Electric dust for cars: working with FIAMM to create the future of sounds for electric and hybrid vehicles

It will be one of the most critical issues for the automotive industry in the next three years: the sound of electric cars (EV) and hybrids (HEV). If you own a car, a motorcycle or a spaceship, it’s impossible that you never heard about the friendly Nissan LEAF, the sexy Fisker Karma or the worldwide well-known Toyota Prius. These will be the cars of our future, a new industrial mashup made of design, innovation and green technology.

This is surely nice, but electric and hybrid vehicles have a huge problem: they’re quiet. Too quiet. A conventional combustion-engine vehicle when stationery emits a sound of 50 dB, while the noise generated by an electric one is 0 dB. At a speed of 12 km/hr the conventional car is at 60 dB, the electric car is at 50 dB. When moving at a speed bigger than 20 km/hr, the intensity of the emitted sound is the same for all the vehicles, due to the friction with the ground. The reduced sound signature of hybrid and electric cars introduce a safety concern to cyclists and pedestrians, because they hardly detect vehicles at low speeds. This problem becomes more dramatic for blind and visually impaired pedestrians, who use auditory informations, like noise generated by vehicles, to localize streets, crossroads and make decisions in order to move safely.

I and Sara are working in Lorelei with FIAMM, world leader in the market of acoustic devices, for the development of a solution to the problem of quiet electric cars.

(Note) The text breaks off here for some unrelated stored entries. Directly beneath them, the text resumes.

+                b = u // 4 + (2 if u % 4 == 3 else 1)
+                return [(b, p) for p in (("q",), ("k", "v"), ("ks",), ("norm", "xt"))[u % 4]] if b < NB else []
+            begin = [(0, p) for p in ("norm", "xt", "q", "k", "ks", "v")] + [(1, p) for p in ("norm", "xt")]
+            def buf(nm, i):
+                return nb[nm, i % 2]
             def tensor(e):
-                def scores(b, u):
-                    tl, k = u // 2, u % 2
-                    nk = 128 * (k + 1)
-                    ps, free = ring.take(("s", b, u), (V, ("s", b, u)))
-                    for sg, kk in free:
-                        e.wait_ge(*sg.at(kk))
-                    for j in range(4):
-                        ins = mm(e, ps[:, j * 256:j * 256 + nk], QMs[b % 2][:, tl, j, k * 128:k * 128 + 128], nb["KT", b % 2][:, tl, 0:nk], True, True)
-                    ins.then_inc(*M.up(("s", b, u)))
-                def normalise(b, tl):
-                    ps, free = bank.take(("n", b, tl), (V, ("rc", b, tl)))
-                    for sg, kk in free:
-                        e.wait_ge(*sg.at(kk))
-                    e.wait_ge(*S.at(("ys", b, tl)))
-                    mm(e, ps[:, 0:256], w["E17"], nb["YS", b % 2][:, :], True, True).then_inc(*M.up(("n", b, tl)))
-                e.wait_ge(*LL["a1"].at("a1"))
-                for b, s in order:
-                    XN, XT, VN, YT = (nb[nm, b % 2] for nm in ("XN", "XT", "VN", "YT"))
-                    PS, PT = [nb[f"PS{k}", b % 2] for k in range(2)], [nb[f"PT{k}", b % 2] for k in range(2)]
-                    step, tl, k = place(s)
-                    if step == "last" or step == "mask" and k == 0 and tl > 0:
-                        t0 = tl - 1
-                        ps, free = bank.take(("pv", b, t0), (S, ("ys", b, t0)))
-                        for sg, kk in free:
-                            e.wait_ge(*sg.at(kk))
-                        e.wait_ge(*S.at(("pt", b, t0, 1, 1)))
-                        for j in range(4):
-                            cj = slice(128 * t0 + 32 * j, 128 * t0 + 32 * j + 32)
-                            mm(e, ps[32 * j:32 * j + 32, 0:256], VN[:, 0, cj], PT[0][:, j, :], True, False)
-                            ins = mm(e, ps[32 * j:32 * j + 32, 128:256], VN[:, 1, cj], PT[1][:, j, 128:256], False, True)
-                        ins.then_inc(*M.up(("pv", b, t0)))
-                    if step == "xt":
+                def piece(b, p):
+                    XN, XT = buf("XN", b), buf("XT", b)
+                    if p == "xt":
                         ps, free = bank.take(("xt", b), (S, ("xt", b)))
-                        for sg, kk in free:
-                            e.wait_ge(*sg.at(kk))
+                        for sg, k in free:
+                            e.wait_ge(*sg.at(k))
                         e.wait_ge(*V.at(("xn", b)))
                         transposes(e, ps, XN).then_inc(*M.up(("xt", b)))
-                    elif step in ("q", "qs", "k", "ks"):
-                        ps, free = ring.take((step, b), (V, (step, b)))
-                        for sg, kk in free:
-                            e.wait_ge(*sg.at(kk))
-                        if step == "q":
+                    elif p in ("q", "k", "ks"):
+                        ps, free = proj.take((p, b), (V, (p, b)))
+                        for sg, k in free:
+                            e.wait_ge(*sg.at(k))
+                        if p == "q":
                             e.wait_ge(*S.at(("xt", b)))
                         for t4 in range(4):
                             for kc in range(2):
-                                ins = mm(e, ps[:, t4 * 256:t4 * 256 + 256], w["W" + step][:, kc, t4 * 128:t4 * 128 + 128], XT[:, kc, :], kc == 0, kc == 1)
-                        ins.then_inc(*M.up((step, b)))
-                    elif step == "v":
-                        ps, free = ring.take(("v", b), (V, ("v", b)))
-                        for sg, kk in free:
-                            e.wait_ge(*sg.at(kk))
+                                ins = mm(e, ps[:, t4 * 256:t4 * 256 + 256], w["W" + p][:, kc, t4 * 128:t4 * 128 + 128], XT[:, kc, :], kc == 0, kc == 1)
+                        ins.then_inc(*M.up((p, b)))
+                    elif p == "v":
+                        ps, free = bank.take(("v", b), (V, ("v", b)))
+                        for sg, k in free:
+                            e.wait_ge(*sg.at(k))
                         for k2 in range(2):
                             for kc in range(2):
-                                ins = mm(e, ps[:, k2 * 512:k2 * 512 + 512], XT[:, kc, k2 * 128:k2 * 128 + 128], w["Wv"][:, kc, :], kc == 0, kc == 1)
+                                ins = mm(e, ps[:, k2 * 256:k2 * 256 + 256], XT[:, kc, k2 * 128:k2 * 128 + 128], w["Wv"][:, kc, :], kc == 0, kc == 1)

Our mission: to guarantee the safety on the roads, but not only…

During these two years some car manufacturers and international governments are seriously coping the issue of silent vehicles, strongly pointed out by associations like the National Federation of the Blind, which reported that accidents to pedestrians and cyclists caused by EVs and HEVs are double with respect to the ones caused by combustion vehicles. In addition other studies showed that a sound hasn’t to be disturbing or loud, as the one generated by a conventional engine, in order to be perceived and detected effectively by pedestrians.

So where is the point? Some very inspiring words came from the speech of Frank Markus, director of Motor Trend Magazine, during the SAE Noise and Vibration Conference and Exhibition 2009:

Cool Sounding Electric and Hybrid Vehicles. We may need burdens serious innovation here, because simply playing to synthetic internal-combustion engine notes over an electric motor seems like cheating and is ultimately looking backward.

In a word: experimentation. That’s what we’re doing, working with advanced technological tools and adopting an innovation-oriented attitude, aimed to respect our everyday soundscape and prevent the noise pollution on the roads.

What methodologies are we adopting to understand which could be the sound of the electric car in the future? First of all it’s important to analyze all those events where the relationship between the vehicle and the pedestrian gets dangerous, for example when the car is moving slowly in a parking lot, approaching from a driveway, decelerating, stopping and/or doing a bend. Each action can be associated to a specific physical and acoustic behavior of the sound, which is analyzed to acquire useful information in order to rebuild an extremely informative new sound.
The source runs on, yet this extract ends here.